You should be looking at the main mirror directory at this point. You can use the Upload files button, or drag & drop it from a local folder.

The default ACLs are fine, so don't try to change them.

Command line interface

If you're comfortable using gsutil, this step is a bit easier. However, it can be easy to typo the command, so double check things before actually uploading files.

$ gsutil cp -n <local filename> gs://chromeos-localmirror-private/distfiles/<remote filename>

The default ACLs are fine, so don't try to change them.

Verify usability

Once the file is uploaded, you'll need to use gsutil to try downloading it.

$ gsutil cp gs://chromeos-localmirror-private/distfiles/<filename> ./

Subdirectories

It's extremely rare for people to want to use subdirectories for files, especially under the distfiles/ path.

If you're worried about file name conflicts, using a subdirectory won't help. See the Custom Naming section for details.

If you really feel like using a subdirectory makes sense, and you aren't going to use the files in ebuilds, then post your query on one of the development mailing lists.

Security for archive mirror GS buckets

Googlers have write permissions to the GS buckets that act as our archive mirrors and can write files to paths that do not already exist, but cannot delete or overwrite files. This is implemented by granting the Storage Object Creator and Storage Object Viewer roles, which allow storage.objects.create but not storage.objects.delete privileges.

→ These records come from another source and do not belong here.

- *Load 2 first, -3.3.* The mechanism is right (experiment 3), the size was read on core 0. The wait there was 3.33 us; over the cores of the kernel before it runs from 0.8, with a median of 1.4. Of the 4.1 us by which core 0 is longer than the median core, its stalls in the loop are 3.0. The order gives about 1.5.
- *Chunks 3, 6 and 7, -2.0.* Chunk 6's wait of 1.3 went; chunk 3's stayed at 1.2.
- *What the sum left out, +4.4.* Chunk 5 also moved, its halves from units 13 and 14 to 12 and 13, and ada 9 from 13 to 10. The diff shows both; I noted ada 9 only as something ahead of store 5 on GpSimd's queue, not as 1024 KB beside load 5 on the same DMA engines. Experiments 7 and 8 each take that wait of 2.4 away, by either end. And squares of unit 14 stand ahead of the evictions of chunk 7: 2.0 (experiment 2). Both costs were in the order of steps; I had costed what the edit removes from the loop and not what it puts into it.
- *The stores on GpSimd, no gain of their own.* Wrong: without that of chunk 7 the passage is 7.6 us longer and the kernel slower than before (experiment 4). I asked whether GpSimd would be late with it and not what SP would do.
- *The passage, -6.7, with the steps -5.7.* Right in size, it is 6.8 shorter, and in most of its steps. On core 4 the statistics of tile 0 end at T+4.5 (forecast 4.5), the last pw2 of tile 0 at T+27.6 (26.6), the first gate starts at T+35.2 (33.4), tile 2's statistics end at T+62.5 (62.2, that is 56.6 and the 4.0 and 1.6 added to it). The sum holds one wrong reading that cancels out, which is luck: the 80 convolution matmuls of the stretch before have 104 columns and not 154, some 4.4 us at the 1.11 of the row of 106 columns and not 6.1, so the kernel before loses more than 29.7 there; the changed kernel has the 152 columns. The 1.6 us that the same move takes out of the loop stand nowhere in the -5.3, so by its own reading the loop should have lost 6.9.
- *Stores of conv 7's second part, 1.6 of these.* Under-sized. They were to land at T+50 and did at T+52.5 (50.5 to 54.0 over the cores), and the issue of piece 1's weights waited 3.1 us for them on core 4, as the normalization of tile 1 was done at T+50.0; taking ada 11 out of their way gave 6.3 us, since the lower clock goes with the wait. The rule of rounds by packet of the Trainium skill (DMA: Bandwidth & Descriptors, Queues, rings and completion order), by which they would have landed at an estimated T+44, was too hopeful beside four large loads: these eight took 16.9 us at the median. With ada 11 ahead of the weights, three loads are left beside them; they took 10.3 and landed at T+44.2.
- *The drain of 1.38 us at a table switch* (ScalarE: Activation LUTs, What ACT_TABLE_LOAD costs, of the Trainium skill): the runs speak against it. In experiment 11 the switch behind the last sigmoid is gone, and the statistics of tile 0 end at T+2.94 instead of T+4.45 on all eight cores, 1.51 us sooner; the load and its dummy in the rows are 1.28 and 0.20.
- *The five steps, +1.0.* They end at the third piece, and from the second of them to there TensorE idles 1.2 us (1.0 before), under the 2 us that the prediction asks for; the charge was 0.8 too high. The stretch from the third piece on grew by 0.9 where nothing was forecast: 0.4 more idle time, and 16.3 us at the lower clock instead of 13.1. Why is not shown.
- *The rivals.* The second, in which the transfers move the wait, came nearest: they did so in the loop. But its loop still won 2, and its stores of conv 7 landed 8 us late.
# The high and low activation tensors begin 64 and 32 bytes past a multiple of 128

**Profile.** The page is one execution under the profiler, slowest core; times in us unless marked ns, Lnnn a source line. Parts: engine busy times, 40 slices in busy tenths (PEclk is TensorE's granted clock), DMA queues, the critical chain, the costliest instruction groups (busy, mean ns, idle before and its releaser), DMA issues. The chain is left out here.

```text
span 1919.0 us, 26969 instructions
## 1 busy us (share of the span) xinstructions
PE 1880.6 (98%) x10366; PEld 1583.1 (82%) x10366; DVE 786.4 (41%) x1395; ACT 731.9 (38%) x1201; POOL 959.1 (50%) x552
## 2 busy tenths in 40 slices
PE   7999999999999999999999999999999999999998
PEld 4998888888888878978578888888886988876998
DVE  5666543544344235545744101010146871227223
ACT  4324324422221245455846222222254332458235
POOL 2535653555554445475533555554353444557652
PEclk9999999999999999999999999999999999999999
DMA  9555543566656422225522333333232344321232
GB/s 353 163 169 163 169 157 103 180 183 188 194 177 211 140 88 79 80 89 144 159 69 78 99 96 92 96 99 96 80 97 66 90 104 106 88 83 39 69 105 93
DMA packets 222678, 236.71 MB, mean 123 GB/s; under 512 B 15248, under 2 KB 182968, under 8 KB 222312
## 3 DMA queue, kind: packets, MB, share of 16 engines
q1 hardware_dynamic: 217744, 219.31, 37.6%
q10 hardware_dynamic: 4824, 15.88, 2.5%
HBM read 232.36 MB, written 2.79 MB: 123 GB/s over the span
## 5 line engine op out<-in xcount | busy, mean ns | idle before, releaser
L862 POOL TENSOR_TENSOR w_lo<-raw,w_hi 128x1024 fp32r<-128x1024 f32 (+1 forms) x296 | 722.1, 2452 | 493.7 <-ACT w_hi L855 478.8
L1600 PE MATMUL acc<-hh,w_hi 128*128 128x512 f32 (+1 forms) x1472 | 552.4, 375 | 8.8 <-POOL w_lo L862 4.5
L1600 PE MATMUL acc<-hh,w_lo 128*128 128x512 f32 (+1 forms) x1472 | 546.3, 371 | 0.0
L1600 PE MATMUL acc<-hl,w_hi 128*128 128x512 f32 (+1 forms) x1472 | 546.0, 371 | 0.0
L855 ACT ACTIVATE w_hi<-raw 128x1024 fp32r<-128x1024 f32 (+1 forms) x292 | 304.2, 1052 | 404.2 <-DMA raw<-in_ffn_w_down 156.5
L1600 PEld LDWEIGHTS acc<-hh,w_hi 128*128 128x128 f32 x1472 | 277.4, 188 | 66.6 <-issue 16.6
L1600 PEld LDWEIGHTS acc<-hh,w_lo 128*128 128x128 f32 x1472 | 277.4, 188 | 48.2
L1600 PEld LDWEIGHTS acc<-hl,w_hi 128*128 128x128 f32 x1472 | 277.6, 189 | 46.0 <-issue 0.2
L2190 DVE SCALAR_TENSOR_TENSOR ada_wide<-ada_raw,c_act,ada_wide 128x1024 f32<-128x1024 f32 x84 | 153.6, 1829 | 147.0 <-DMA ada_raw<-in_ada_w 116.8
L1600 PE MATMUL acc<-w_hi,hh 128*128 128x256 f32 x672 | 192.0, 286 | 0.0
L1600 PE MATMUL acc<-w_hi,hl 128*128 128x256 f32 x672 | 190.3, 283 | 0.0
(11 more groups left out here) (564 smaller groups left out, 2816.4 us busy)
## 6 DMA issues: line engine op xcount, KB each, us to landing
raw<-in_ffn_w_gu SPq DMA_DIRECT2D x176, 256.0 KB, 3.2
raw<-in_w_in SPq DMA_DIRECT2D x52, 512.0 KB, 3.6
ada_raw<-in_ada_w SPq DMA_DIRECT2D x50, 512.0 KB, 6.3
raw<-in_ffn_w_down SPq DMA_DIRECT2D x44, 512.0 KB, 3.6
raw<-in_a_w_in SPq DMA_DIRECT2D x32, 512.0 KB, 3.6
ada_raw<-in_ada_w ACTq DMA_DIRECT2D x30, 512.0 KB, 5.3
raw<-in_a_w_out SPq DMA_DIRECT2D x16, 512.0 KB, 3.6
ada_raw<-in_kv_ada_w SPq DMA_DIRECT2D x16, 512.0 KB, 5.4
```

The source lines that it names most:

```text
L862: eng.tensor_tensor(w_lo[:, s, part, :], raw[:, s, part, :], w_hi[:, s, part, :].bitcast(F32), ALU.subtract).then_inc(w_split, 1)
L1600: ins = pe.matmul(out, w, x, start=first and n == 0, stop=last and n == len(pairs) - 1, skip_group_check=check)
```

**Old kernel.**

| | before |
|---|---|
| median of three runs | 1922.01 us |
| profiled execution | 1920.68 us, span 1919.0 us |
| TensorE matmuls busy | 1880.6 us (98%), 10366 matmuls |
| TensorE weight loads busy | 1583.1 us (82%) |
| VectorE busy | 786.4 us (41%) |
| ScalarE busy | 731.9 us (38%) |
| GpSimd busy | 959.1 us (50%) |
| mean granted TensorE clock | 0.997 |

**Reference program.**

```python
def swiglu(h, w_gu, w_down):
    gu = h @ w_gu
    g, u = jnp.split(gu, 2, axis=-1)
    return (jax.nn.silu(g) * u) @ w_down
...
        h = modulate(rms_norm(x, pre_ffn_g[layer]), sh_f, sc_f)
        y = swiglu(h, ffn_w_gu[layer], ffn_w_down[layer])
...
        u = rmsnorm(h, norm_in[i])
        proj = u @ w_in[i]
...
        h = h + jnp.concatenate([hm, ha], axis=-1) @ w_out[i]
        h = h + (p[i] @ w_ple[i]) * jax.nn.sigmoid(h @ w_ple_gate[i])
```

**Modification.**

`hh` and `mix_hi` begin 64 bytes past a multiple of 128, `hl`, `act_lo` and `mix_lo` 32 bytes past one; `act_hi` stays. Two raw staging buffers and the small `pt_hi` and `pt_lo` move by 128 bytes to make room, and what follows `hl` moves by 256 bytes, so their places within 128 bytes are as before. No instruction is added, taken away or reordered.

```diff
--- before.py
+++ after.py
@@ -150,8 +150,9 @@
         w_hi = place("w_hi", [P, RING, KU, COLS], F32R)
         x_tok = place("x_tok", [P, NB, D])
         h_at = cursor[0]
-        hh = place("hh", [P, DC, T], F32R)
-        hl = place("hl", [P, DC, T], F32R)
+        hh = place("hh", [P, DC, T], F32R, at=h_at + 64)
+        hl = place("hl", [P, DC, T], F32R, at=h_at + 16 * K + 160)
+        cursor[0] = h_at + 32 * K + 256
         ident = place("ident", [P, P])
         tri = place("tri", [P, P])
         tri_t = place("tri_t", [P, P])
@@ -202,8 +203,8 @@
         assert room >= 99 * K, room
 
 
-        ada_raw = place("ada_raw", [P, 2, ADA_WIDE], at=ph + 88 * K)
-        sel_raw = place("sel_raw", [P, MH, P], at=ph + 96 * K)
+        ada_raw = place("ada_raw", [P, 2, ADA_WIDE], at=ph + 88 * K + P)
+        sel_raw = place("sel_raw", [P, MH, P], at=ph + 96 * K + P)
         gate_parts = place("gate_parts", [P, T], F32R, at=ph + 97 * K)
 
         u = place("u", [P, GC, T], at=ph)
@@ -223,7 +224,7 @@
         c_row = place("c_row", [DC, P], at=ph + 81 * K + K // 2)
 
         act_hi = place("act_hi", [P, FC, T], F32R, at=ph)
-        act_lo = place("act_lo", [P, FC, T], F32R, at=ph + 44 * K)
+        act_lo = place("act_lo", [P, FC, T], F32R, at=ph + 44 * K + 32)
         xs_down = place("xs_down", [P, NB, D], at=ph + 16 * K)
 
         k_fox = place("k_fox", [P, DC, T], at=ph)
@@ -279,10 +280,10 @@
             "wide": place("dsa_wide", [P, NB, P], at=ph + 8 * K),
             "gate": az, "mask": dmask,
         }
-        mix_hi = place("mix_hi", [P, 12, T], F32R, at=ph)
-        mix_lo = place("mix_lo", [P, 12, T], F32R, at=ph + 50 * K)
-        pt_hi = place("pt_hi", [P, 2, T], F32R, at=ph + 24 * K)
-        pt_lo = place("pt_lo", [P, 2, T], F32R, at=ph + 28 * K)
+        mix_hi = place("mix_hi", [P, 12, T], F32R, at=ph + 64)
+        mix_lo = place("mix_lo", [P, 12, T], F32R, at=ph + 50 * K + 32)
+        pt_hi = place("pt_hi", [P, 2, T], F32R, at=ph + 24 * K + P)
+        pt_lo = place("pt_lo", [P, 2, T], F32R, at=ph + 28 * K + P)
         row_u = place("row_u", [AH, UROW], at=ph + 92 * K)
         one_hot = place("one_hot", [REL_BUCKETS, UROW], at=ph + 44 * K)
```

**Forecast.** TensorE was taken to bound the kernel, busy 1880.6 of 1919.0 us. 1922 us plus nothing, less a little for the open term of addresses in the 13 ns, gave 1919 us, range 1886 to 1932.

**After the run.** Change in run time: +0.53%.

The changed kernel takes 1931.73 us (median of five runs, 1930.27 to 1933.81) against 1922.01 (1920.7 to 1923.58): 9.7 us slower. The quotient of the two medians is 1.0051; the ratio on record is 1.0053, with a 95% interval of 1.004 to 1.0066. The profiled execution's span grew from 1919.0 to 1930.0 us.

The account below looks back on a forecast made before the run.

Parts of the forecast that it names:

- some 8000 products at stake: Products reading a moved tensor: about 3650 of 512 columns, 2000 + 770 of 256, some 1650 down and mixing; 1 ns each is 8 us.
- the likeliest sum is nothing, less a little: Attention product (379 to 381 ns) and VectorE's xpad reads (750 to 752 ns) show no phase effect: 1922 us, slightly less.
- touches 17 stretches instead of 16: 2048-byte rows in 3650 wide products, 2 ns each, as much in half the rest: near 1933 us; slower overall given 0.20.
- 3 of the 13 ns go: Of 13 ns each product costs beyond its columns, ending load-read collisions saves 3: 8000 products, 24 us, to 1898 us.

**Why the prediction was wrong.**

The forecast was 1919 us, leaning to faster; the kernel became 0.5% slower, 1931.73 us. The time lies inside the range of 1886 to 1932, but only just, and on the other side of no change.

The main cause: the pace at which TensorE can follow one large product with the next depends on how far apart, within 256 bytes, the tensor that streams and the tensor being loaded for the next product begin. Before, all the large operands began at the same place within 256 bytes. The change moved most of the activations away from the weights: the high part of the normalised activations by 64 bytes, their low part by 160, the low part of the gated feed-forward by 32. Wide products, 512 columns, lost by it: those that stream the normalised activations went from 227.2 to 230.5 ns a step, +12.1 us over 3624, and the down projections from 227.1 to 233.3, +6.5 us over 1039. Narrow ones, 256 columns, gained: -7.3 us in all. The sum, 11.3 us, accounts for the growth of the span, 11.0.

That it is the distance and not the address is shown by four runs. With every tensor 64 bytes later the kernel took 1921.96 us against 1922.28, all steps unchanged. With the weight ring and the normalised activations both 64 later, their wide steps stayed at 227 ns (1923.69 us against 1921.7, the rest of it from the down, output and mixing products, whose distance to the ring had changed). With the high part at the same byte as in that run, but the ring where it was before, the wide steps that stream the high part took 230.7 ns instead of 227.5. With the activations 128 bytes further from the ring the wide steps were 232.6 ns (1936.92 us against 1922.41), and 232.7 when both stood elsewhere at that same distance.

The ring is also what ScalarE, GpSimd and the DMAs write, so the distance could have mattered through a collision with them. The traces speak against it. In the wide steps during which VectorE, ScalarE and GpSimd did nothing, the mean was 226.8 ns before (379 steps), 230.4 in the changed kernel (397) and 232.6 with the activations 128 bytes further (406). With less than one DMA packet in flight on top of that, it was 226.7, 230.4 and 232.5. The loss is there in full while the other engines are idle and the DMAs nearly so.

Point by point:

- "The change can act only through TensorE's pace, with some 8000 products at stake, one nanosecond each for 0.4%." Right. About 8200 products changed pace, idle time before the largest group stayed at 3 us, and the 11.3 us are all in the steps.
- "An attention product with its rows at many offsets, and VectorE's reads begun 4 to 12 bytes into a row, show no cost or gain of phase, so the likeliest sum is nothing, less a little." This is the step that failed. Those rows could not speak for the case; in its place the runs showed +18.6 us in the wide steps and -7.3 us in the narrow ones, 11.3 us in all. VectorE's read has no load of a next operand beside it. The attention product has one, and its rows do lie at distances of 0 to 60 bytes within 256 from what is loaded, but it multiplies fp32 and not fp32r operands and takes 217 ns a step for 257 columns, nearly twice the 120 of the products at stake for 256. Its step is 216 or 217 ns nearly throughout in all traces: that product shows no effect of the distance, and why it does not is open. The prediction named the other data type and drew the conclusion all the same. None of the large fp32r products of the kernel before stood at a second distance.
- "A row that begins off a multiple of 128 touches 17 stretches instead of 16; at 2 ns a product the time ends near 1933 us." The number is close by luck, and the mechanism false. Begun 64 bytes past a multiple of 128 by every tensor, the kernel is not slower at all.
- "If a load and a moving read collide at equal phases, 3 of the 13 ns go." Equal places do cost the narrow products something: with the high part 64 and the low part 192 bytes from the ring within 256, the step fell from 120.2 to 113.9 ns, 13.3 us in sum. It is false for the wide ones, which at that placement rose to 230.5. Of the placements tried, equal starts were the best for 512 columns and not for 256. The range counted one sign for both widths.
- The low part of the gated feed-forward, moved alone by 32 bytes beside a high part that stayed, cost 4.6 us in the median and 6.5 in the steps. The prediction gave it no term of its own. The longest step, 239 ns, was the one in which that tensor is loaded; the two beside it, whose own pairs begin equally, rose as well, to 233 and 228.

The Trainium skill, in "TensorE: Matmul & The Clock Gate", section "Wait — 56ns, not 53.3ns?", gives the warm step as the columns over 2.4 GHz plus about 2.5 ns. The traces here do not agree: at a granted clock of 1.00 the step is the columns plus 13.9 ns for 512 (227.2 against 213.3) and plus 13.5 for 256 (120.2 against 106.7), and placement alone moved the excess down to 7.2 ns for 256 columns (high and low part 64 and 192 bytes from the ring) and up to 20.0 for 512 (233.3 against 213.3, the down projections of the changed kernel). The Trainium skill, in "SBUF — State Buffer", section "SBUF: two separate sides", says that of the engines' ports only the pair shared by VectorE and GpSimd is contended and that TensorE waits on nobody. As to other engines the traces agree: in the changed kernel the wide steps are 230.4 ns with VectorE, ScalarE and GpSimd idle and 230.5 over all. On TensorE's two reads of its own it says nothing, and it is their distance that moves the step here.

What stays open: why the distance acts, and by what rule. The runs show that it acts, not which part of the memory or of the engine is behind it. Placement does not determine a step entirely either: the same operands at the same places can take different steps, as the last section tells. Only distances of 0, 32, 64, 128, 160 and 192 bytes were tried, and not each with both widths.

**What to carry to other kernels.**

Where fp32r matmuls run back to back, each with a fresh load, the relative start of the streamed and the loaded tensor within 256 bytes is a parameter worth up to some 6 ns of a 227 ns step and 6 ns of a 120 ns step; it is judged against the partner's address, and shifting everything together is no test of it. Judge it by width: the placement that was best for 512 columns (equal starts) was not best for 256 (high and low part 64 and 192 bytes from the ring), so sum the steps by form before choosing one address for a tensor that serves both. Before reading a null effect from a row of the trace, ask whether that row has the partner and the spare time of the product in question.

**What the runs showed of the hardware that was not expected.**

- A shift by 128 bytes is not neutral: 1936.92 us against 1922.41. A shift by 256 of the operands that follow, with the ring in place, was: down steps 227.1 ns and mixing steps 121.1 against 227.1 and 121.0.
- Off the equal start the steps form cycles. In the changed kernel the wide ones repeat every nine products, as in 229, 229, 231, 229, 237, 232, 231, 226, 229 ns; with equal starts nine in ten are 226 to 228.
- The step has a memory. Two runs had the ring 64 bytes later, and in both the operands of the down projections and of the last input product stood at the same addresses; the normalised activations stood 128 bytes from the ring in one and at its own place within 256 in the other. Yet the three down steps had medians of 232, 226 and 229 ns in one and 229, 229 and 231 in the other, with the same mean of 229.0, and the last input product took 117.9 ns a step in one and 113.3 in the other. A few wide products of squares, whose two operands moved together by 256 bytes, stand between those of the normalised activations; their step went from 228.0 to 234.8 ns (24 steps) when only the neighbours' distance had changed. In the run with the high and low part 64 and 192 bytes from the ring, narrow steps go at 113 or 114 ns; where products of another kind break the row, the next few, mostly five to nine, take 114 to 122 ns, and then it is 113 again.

Even if a file were to be overwritten with different (possibly malicious) content despite these permissions, ChromiumOS builds would not use the new content. Every package has a Manifest file which is committed (after review) to git, and those files keep track of hashes and file sizes.

If mirrored content is replaced with new content, our builders would automatically detect and reject those attempts because the hashes and file sizes would not match the manifest. This is true whether the change is inadvertent or malicious.

We also enable Object Versioning in these buckets in case someone accidentally overwrites files, so we can recover the old version easily.

FAQ

As a non-Googler (e.g. partner), how do I get files onto the mirrors?

If you're working on a package from Gentoo, then the file should already be on our Gentoo mirror already. See that section for more details.

If you're working on a custom package (e.g. a new package on GitHub), then you'll need to coordinate with a Googler to get all necessary files uploaded. Just point them to this document :).

Usually the Googler reviewing your CL on Gerrit would be the best contact.

Can I upload files to chromeos-localmirror-private partners sent me?

Please do not upload files directly a partner has e-mailed or shared privately with you (e.g. via Google Drive), especially for firmware blobs. The only time you may do this is if it's extremely clear what license it uses, and that license freely allows for redistribution.

Instead, ask the partner to use CPFE to share the file with us. This takes care of a lot of the messy licensing issues.

Even better would be to have the partner share the file publicly using a good open source license (e.g. a BSD license). If the file is a firmware blob that has corresponding Linux device drivers, then the upstream linux-firmware repository is a great place to host things.

If you're still unsure, feel free to reach out to one of the development lists for advice.

Isn't it a security risk for Googlers to have write access to GS buckets?

In short, no.

These buckets used to be writable by all Googlers, so it was previously possible for an insider to attempt to replace content in these mirrors with malicious code, though security features documented in the Security for archive mirror GS buckets section would have mitigated any impact. We've now eliminated the ability of Googlers to delete or overwrite content in the mirror buckets, so this remains a non-issue.